3. D with one set of household with one set of characteristics generates different trips
from the household with other set of characteristics.
4. Only three factors are of prime importance in affecting the amount of travel a
household produces: car-ownership, income and household structure.
5. Within each of the above three factors, a limited number of ranges can be established
so as to describe the trip-generating capacity of the household by a limited number of
categories.
6. Trip generation rates are stable over a time so long as factors external to the
household are the same as when the trips were first measured.
Categorization of households
As stated above, households are classified on the basis of three factors, viz., car ownership,
income and household structure. These are then classified into different ranges as indicated
below.
1. Car ownership- 3 levels, (0 car, 1 car and more than 1 car)

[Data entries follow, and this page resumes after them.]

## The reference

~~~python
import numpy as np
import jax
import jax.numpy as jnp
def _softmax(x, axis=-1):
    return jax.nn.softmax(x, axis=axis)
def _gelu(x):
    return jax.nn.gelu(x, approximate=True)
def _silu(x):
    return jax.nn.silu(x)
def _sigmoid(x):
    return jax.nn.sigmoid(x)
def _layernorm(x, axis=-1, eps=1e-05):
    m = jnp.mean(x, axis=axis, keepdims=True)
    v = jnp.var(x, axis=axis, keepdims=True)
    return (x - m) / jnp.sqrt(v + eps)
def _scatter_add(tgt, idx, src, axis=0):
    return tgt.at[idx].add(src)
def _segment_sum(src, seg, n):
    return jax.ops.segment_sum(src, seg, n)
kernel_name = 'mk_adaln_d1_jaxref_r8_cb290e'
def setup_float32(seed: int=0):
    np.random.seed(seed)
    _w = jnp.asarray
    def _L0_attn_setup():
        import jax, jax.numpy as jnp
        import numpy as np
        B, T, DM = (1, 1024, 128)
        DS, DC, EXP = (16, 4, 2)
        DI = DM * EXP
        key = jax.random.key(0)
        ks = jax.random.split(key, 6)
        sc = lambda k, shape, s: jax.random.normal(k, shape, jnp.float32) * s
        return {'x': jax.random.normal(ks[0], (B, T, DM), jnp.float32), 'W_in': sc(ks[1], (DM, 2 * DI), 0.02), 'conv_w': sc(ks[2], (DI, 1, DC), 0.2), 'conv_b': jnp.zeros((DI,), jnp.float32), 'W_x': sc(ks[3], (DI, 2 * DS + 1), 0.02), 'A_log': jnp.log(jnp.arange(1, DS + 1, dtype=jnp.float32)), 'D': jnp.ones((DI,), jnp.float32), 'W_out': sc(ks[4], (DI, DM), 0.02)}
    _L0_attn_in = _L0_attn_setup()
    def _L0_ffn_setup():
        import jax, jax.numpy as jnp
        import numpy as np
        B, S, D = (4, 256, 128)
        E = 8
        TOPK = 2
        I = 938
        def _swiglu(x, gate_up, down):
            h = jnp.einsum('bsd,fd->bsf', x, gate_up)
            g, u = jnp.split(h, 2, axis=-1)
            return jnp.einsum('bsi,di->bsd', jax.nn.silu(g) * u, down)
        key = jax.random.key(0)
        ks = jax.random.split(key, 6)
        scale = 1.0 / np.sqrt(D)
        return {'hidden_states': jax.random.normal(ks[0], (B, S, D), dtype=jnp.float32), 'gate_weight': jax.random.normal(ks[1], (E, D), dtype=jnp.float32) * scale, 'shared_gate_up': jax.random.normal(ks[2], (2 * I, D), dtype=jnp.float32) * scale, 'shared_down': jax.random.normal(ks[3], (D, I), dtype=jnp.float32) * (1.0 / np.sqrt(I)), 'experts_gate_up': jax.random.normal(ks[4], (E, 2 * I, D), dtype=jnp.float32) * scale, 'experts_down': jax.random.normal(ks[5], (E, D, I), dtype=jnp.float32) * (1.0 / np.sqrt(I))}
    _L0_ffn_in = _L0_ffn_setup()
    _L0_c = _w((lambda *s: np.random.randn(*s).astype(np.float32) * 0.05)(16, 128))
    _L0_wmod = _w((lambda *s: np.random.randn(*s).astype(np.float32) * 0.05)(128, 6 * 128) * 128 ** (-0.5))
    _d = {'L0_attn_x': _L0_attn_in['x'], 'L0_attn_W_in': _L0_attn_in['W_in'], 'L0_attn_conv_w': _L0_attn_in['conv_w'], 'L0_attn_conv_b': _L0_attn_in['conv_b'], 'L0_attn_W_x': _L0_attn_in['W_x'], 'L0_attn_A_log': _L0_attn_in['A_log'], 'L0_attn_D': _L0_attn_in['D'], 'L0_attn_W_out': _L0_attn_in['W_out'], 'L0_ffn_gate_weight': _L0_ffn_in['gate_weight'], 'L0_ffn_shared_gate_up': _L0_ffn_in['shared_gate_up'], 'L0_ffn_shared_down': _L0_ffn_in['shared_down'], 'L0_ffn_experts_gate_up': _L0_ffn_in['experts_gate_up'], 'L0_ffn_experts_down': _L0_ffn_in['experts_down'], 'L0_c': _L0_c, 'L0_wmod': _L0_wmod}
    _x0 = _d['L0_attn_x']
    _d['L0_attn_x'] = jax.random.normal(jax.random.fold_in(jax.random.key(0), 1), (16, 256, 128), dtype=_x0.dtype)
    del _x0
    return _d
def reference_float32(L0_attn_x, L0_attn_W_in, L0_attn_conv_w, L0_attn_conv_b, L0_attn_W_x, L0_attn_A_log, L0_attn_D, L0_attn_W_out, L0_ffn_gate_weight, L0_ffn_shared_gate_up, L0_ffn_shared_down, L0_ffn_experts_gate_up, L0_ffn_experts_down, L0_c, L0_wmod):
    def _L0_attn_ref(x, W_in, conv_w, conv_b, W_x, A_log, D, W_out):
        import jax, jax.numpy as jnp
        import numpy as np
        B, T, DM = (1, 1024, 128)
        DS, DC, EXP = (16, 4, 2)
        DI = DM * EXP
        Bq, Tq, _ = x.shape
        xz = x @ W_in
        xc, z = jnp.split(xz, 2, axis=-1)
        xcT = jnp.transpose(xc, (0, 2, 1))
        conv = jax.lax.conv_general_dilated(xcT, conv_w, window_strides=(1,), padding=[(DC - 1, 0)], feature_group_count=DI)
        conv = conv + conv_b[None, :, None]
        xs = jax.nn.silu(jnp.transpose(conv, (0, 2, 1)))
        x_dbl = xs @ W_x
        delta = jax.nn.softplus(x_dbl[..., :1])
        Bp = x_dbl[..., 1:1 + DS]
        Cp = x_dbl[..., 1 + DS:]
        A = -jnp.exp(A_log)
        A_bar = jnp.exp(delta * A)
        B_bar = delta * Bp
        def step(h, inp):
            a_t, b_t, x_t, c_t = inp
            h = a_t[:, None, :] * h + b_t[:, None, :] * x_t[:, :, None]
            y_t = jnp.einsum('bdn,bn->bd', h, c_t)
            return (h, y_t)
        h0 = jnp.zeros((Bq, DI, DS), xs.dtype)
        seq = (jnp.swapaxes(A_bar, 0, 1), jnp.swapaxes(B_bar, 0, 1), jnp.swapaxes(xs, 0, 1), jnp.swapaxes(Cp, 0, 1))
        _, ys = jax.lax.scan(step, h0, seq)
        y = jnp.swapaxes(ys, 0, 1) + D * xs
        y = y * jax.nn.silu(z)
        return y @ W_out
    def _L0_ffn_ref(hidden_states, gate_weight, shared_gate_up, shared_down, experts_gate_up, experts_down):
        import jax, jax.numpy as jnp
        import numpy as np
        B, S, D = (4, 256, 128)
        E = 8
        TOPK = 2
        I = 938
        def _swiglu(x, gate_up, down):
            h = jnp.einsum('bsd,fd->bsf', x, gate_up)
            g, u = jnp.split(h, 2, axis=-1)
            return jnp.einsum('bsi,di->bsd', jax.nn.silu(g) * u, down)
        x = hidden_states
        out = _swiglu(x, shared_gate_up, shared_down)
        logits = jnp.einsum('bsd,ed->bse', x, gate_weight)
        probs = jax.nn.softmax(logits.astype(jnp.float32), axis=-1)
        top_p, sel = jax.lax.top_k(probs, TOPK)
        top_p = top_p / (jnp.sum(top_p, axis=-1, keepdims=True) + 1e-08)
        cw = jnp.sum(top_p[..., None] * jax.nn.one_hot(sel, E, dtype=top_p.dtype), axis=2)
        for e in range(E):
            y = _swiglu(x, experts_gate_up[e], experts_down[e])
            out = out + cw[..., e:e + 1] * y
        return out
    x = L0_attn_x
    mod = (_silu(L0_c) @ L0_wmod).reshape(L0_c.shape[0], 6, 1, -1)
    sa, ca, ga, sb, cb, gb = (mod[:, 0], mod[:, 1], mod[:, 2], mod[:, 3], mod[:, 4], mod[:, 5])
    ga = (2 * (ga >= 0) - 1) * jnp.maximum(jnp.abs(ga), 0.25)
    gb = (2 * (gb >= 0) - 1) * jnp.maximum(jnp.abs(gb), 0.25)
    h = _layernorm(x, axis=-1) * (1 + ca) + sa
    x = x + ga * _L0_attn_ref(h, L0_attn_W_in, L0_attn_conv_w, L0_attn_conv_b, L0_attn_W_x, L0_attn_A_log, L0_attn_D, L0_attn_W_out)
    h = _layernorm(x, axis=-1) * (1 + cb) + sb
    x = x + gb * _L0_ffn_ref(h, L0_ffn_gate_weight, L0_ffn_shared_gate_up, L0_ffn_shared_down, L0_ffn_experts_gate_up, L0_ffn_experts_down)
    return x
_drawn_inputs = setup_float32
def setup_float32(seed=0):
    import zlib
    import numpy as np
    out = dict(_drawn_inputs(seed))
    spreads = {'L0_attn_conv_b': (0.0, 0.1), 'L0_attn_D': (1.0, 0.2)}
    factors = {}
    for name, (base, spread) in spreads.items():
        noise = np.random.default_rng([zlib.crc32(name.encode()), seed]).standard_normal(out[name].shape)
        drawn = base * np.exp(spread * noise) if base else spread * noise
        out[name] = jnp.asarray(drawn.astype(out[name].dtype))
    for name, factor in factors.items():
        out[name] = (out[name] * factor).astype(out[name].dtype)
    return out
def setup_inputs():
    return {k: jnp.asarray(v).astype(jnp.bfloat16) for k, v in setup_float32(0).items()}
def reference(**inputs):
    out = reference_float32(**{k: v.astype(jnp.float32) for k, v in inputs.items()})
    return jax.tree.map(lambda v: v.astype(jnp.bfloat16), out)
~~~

2. Disposable income- 6 classes:
(1) < 500 p a
(2) 500-1000 p a

(3) 1000-1500 pa
(4) 1500-2000 p a
(5) 2000-2500 pa
(6) >2500 p a
3. Household structure
i) No employed residents and one non employed adult
ii) No employed residents and 2 or more non employed adult
iii) one employed residents and one or less non employed adult
iv) one employed residents and 2 or more non employed adult
v) two employed residents and one or less non employed adult
vi) two employed residents and two or more non employed adult
Critical appraisal of the category analysis technique
The advantages that have been claimed for the technique are:
1) The whole concept of household trip making is simplified in this technique. The
technique categorises the household according to certain socio economic characteristics
and this appears rational
2) Unlike regression analysis technique, no mathematical relationship is derived between
trip making and household characteristics. This takes away many of the statistical
drawbacks of the regression analysis
3) since data from the census can be used directly, it saves considerable effort, time and
money spent on home-interview survey
4) the computations are relatively simpler
5) since disaggregate data are used, the technique simulates human behaviour more
realistically than the zonal aggregation process normally employed in regression analysis
The following are some of the disadvantages of the technique
1) It is difficult to test the significance of the various explanatory variables.

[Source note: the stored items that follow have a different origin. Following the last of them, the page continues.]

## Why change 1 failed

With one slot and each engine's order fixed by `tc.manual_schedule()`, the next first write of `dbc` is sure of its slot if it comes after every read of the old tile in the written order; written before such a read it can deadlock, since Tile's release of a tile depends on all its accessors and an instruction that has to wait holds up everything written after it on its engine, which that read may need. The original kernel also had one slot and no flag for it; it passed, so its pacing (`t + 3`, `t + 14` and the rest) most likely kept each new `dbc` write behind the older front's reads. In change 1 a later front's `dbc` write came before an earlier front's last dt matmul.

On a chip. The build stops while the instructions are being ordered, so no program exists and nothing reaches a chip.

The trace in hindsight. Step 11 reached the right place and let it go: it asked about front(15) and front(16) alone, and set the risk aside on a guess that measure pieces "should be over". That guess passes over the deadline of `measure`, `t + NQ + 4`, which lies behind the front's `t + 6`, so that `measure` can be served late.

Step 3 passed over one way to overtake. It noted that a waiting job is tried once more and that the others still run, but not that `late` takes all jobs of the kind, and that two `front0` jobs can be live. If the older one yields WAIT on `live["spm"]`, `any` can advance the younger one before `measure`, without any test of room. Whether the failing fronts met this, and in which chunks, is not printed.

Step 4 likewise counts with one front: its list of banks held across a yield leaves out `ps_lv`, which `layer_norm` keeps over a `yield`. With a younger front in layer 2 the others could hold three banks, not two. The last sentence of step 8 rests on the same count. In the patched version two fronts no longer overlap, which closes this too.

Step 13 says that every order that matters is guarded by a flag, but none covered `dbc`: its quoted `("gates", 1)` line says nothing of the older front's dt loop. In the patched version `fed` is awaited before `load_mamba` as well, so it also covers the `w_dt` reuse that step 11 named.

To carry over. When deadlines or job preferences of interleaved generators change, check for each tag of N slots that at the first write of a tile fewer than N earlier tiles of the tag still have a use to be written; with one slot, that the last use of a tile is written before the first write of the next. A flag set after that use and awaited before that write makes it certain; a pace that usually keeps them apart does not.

2) The technique normally makes use of the studies carried out in the past elsewhere, with
broad corrections
3) In the analysis it is assumed that income and car ownership increases in the future. The
categories of higher incomes and higher car ownership are, however, the ones which are
the least represented in the base year. Moreover, they are the ones most likely to be used
for the future estimates of trip generation
4) New variables cannot be introduced at the future date
5) Large samples are needed to assign trip rates to any one category.